We need to curb our anger our hatred…the violence we inflict upon ourselves and one and other…and we can’t do that with methods that are just not working. While I hail Scarlett’s journey to try to make the world a better place with The Choose Love Foundation, I hope that it goes beyond just preaching that all we have to do is love each other “more” (she does talk of “programs,” but I don’t know what those programs are). We need to understand what is going on that all of a sudden more kids and adults are going into schools and killing each other. Why the sudden epidemic? Why schools? I remember no such instances (not one) from my youth. What has changed and why? We need to develop new methods to combat these kinds of disturbed acts. It’s not just a matter of “choosing” love over violence…it’s also about understanding where the underlying anger and violence are coming from and dealing with them. Stomping anything down—even with love—does not rid one of the problem. It merely compresses it. And as we should all know, with compression comes heat and with heat…explosions. Exploring and understanding reincarnation can be one useful tool in an arsenal of tools. From what I’ve learned, once many grow to quantify and understand their problems…understand why they might feel one way or the other, or from where their problems originate…the problems become manageable. Yes, there are always exceptions, and no, reincarnational theory is not a cure-all, but if such issues arise early in life with no apparent starting point in the current life, where else do you—can you—turn? Sure, possibly genetics, but I feel genetics can also be tied to reincarnation, and I’ve read (in more than one, non-metaphysical, source) that actual genetics can be changed within an individual without so-called scientific (invasive) manipulation.

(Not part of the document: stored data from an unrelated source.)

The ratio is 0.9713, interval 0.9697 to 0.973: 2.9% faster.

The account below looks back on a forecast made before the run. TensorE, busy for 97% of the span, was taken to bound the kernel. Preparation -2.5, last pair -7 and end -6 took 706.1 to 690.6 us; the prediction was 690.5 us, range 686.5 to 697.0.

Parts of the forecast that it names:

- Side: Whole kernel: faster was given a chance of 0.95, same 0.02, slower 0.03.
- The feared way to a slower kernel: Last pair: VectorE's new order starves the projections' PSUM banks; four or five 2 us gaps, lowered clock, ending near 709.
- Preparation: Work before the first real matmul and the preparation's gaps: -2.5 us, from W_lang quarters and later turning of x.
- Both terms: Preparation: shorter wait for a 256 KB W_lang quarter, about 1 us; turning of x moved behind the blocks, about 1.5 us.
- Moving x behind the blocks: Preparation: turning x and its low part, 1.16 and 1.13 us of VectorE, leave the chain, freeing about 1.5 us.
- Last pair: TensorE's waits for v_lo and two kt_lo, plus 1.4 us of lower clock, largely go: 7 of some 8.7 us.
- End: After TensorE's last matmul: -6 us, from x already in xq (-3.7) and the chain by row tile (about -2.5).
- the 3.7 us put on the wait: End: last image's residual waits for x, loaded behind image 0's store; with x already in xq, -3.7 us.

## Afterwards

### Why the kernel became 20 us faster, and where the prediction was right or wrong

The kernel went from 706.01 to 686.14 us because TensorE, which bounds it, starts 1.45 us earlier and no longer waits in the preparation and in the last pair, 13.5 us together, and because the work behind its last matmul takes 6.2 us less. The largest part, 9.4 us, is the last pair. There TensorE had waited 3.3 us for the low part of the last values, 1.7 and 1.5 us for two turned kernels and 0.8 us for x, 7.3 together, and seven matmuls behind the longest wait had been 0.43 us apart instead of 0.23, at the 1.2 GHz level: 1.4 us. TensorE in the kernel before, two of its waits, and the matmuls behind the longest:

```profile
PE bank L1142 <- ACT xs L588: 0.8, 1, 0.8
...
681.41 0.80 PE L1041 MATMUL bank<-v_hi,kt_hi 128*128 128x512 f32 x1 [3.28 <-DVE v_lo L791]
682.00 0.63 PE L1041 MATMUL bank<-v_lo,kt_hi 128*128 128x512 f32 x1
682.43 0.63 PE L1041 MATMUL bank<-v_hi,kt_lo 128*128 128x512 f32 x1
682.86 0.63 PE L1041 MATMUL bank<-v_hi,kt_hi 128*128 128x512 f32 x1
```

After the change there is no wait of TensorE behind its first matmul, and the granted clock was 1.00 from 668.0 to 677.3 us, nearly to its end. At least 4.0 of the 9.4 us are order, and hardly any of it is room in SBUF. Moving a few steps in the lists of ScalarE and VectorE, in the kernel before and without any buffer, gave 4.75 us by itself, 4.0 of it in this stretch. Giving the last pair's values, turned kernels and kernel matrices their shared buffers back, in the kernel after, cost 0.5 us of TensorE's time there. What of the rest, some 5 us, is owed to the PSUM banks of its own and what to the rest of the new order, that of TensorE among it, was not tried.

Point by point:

There are many Whys…many of which I certainly don’t have answers to…but in looking to Jesse’s helmeted picture, I see more than a “mere” six year old involved in saving those nine others…there was a man…a soldier, from another time…who briefly visited our existence to help those who survived to survive. I mean he stood up to the shooter and did not run. Faced him. Why more—why Miss Soto—were not saved gets into deeper metaphysical considerations, upon which there are many books written….
Reincarnation is not just a party discussion (and there has been actual serious research performed on the subject), but a very real possibility that can help us better understand ourselves and be put to use in bettering not only our current lives…but all of our lives.
I salute you, Jesse McCord Lewis. Thank you for performing your mission. You were, indeed, a boy who’d been brave.